Manual search has advantages and disadvantages; on the one hand, it can work well, and it can give researchers insight into how the algorithm works. On the flip side, it's not reproducible, and has no guarantee of success, particularly in higher dimension spaces.

Consequently, the authors present a randomized variant of grid search that randomly searches the space of all possible hyper-parameters. Random search ends up being more practical than grid search as it can be applied using a cluster of unreliable computers, and new trials can easily be added to the search as all trials are i.i.d.

Random vs. Grid for neural networks

This part of the paper is heavily inspired by Larochelle (2007) 1. The authors use a variety of classification datasets, including a number of variants of MNIST, to perform hyper-parameter optimization on a series of neural networks.The authors note that the variation of the hyper-parameter optimization varies significantly with the datasets; for MNIST basic, experiments with 4 or 8 trials often had the same performance as much bigger trials, while even with 16 or 32 trials, MNIST rotated background images were still exhibiting significant variation.

The authors use these results to note that in many cases, the effective dimensionality of \(\psi\) ,the hyper-parameter space, is much lower than the possible dimensionality of \(\psi\). In other words, many of the parameters only have a small number of possible values that are useful.

Random vs. sequential manual optimization

The authors discuss an experiment by 1 comparing randomized grid search with having a researcher conduct a sequential manual search. The authors quote 1 on how to effectively conduct sequential manual optimization, which is quite insightful. The setting used in the experiment is one with 32 different hyper parameters, which, if each parameter had two possible values, would create a parameter space with \(2^{32}\) members- far too large to evaluate with a grid search. In the experiment, random search performed well, but not as well as with the neural networks, finding a better model than manual search in 1 data set, an equally good model in 4 data sets, and an inferior model in 3 data sets.

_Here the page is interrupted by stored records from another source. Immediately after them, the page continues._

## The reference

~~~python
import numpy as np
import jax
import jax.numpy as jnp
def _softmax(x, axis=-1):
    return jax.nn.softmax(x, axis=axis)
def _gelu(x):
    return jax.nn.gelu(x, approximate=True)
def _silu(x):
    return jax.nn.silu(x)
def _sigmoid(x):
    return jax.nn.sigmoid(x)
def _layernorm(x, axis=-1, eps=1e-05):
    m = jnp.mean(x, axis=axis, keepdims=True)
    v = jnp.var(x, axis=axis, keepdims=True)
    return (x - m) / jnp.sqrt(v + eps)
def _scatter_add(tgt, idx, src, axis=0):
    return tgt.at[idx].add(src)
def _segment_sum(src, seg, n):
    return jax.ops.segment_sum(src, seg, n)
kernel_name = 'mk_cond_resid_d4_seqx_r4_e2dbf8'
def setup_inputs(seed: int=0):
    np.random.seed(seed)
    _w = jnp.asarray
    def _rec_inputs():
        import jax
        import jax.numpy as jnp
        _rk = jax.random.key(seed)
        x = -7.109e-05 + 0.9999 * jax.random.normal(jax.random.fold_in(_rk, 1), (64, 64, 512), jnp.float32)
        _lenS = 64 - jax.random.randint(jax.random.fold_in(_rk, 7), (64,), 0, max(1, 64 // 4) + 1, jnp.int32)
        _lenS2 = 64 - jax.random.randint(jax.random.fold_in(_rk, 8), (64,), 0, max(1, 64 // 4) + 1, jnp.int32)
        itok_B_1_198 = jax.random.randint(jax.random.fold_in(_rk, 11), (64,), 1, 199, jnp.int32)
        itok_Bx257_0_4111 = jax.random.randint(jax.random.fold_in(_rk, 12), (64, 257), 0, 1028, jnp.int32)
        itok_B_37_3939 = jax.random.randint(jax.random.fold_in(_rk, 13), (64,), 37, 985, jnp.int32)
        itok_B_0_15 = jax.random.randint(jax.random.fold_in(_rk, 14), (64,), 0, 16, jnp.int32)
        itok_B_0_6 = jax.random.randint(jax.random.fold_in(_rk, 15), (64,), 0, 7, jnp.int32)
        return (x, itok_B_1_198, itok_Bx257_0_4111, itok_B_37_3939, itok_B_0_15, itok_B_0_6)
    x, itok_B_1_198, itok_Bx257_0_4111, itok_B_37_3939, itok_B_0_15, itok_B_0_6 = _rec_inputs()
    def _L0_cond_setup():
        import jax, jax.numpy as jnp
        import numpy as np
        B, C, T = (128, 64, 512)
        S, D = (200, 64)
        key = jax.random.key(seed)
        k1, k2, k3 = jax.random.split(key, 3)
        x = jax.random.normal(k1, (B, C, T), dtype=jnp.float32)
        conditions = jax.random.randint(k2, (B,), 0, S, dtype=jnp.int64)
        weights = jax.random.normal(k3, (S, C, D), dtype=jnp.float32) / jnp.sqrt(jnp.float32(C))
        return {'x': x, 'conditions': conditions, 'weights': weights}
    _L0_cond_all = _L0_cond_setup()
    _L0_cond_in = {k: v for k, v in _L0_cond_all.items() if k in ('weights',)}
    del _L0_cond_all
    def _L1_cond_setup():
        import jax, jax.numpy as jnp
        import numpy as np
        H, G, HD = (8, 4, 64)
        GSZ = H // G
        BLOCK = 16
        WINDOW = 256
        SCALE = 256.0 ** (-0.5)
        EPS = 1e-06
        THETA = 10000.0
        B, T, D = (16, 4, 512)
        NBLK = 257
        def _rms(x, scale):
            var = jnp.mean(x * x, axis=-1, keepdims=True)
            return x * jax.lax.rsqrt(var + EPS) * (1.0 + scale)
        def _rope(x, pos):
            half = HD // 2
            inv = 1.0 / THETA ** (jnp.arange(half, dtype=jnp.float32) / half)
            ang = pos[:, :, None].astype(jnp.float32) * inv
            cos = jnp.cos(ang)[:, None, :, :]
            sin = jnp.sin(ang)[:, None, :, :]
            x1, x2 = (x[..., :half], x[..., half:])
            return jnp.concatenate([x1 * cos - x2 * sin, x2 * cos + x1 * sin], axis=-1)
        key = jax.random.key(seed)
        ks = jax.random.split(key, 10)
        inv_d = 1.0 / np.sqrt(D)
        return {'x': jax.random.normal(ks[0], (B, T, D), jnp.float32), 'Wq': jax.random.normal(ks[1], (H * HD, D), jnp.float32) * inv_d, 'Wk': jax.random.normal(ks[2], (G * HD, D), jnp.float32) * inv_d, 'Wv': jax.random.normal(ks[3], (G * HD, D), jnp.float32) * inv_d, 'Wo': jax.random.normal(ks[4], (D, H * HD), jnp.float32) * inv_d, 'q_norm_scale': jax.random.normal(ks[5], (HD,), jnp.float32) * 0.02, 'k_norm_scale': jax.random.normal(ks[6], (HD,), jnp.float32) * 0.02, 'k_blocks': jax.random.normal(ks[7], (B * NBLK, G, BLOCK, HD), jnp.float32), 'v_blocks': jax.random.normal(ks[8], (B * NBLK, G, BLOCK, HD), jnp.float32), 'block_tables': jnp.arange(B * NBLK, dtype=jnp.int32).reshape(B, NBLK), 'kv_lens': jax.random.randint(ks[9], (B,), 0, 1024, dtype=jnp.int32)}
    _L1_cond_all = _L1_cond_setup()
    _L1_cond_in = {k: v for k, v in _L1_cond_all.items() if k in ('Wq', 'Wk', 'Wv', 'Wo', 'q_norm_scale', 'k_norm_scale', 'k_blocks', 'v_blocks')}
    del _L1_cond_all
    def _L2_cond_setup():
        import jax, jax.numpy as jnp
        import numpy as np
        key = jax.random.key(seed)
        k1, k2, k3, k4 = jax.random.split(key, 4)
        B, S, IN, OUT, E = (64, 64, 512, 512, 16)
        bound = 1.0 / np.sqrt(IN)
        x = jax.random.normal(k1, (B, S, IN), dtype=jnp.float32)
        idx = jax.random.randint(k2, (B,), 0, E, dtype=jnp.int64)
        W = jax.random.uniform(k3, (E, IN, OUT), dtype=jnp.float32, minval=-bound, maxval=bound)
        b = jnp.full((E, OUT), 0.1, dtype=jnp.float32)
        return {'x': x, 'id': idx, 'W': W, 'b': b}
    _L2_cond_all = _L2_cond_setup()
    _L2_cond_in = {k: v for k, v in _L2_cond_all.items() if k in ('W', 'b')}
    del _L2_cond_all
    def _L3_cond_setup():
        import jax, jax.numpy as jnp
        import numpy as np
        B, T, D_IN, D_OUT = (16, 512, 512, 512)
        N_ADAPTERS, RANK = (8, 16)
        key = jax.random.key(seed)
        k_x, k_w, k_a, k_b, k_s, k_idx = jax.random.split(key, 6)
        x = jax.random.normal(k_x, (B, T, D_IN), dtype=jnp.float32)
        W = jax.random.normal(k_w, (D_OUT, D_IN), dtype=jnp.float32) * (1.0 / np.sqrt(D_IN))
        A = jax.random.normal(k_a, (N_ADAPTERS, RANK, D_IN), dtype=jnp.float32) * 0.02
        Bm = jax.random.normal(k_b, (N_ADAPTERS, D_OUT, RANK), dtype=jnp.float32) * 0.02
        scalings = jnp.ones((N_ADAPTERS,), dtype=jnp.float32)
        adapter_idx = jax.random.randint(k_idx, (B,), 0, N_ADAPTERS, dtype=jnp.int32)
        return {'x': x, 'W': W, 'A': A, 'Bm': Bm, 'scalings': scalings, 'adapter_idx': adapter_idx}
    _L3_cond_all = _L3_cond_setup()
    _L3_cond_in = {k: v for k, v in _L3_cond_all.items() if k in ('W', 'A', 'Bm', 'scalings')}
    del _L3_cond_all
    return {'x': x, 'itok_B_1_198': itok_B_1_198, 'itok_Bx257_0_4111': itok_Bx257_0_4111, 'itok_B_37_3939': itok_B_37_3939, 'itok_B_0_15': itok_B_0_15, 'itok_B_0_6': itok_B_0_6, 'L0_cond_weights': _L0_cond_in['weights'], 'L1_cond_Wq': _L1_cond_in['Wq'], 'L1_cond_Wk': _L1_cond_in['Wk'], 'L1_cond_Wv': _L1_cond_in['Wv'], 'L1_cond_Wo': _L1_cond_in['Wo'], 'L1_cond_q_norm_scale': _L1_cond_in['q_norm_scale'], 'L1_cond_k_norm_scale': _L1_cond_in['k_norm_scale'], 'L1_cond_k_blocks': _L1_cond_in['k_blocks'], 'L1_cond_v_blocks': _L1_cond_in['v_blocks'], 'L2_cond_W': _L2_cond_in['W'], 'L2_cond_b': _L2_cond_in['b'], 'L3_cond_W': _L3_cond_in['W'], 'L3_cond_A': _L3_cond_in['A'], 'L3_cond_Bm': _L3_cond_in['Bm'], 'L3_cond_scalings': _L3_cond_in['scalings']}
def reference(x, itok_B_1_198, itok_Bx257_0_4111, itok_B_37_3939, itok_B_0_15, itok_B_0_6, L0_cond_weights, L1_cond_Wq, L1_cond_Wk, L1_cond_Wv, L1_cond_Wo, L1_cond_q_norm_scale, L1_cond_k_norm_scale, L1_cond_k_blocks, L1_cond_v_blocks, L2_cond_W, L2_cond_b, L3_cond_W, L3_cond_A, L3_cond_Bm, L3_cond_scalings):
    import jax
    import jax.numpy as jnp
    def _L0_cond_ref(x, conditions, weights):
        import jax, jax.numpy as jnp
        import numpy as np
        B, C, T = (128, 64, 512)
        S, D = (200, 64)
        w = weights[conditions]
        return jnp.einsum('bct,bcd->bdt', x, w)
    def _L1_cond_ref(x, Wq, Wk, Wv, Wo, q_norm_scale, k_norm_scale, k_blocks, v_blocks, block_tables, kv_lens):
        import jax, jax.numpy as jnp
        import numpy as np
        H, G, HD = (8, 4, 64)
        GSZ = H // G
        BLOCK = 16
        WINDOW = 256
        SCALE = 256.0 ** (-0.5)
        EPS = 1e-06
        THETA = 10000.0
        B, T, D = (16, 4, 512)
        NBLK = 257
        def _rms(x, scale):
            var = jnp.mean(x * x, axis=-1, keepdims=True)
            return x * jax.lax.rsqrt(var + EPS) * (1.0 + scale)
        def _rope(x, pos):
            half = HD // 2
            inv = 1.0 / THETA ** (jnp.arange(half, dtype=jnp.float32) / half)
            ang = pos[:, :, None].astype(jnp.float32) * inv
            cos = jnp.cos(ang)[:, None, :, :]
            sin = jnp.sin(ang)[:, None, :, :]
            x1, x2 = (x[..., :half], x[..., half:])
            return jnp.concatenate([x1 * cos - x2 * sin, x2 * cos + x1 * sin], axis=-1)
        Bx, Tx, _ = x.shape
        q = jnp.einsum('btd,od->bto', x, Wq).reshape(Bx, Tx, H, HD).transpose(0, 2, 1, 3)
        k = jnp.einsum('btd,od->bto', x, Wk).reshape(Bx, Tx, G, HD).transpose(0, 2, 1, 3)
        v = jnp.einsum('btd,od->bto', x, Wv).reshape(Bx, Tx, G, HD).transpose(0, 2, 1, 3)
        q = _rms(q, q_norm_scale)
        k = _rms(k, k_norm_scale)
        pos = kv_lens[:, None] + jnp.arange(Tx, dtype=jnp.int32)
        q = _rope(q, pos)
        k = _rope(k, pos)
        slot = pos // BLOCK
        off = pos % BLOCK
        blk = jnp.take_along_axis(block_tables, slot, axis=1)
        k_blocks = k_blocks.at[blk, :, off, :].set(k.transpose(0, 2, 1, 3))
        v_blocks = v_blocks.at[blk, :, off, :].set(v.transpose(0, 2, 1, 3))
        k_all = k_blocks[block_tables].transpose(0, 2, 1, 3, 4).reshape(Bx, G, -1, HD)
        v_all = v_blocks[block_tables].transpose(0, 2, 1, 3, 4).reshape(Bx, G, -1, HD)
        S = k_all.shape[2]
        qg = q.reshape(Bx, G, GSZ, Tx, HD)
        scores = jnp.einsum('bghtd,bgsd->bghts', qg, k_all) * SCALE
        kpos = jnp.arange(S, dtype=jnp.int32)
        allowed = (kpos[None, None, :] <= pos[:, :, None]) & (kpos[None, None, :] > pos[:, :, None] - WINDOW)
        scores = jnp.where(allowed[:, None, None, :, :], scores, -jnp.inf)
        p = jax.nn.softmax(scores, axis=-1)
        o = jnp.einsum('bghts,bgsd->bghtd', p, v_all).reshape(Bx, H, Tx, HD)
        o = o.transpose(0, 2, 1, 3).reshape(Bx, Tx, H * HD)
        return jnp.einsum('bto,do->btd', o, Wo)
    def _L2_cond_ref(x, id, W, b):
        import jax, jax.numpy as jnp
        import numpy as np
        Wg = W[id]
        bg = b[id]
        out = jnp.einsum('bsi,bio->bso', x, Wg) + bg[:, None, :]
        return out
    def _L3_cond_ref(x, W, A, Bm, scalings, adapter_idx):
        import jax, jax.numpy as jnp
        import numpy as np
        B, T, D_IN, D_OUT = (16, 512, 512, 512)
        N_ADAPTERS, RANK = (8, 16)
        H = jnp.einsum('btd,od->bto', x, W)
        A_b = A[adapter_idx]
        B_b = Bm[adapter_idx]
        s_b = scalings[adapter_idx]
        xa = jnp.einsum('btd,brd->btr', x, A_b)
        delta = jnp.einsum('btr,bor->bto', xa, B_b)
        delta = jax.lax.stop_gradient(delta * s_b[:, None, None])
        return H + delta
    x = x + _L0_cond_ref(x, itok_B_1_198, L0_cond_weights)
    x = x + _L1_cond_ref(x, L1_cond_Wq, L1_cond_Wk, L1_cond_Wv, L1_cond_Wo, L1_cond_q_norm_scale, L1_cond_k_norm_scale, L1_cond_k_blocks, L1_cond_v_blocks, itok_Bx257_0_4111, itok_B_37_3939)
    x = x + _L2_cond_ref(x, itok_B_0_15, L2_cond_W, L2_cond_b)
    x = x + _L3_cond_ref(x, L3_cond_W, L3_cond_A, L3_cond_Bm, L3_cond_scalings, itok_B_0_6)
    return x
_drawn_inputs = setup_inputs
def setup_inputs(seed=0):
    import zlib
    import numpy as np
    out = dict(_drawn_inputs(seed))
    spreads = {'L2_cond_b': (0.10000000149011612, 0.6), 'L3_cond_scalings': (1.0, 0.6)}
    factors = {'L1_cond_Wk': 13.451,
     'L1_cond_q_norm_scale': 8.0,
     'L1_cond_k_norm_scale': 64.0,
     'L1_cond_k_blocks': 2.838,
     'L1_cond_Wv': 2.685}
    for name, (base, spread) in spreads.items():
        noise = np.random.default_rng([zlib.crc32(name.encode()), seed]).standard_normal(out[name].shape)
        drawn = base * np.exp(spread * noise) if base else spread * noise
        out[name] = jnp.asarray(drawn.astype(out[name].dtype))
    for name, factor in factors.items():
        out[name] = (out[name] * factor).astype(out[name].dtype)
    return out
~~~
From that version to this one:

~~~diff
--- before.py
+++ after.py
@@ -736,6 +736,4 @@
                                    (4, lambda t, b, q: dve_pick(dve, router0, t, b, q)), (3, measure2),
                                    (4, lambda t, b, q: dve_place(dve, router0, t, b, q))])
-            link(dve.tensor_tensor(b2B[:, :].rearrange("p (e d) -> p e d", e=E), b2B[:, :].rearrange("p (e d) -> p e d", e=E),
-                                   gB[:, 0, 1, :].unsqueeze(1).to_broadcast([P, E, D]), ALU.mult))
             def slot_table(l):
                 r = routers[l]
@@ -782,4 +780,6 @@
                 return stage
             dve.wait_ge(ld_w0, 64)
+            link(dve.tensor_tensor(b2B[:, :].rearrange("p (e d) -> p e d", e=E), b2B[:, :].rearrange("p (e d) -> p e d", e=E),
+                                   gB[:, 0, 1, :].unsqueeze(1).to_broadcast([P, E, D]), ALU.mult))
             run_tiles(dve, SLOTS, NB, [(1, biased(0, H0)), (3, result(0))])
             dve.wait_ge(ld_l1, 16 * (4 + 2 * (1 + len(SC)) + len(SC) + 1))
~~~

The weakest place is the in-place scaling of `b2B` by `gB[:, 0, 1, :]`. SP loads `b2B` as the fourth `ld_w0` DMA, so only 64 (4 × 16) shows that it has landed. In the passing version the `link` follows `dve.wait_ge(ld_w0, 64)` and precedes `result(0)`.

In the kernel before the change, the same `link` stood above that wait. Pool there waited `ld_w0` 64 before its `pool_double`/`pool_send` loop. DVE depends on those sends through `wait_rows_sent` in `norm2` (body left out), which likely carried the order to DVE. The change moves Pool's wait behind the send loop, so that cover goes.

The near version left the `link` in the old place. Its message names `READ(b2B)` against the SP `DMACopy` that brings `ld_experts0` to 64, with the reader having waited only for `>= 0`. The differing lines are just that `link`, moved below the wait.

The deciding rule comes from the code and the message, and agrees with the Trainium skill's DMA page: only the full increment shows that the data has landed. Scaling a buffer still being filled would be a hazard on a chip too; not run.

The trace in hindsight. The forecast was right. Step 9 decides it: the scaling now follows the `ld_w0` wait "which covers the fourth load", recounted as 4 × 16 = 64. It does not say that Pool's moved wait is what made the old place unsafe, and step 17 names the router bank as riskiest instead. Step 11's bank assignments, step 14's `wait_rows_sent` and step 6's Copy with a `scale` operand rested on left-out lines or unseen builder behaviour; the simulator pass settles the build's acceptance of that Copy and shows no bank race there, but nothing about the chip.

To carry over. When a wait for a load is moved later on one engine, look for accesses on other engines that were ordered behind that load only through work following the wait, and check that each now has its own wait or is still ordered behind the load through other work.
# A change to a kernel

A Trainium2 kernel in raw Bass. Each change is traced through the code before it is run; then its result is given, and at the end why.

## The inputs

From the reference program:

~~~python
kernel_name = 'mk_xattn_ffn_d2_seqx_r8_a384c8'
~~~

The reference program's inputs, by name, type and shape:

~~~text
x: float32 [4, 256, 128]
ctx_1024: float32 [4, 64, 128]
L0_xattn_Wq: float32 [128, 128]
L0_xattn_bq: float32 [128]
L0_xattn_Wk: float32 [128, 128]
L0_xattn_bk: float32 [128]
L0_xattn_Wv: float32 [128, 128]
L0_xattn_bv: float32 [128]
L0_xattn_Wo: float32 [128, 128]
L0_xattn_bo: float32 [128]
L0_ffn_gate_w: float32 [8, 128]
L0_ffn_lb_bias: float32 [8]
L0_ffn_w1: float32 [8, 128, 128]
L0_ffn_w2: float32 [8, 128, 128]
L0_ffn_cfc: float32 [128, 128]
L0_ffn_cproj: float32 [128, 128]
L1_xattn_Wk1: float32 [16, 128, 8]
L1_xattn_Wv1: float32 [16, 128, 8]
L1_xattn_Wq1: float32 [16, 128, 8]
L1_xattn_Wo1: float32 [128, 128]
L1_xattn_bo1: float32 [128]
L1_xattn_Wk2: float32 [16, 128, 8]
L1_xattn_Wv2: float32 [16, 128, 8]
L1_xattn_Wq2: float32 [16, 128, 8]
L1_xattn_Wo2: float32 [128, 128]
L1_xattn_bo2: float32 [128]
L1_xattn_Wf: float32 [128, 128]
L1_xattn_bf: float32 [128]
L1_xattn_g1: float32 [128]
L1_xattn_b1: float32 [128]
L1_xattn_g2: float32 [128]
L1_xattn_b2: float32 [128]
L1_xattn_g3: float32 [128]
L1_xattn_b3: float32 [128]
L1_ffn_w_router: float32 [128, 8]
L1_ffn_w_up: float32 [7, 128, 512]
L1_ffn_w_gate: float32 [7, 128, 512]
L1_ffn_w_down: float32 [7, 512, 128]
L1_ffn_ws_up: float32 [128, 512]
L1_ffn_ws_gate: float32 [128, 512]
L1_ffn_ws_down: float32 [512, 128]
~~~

The authors suggest using randomized search instead of grid search in almost every scenario, noting that although more complicated approaches are better (e.g. adaptive search algorithms), they're more complicated, while a randomized grid search is a much cheaper way of evaluating more of the search space. The randomized search, similar to the grid search, is trivially parallelizable, and can be scaled much more rapidly than an adaptive search, and can stopped, started, and scaled without difficulty.


The paper makes a lot of sense, and it's been pretty effective at convincing researchers to switch away from using grid searches. I use randomized search myself. Some more detailed notes:

  1. I'd like to see some sort of sequential randomized grid search that works iteratively, alternating between performing a randomized grid search over a subset of the parameter space, and then selecting a new, smaller subset to search over (in effect, performing gradient descent over the parameter space). Perhaps that exists and I need to find a paper discussing that. That is what happens practically.

  2. I was talking to a startup founder working on a deep learning product about HPO a few weeks ago and he mentioned that he considers HPO to be CapEx, in the sense that it's an investment in the model, just like code. I agree, and that changed how I think about HPO.

  3. Intuitively, it makes sense that there would be some smarter way to explore the hyperparameter space than to use a random search. There's been a lot of interesting work that uses Bayesian Optimization to find the optimal hyperparameters, and some interesting work by Google that uses RNNs to perform their HPO [2, 3]. I'll be interested to see where that leads. Google has been developing a system called "AutoML" that does this automatically, which will be useful when it's released.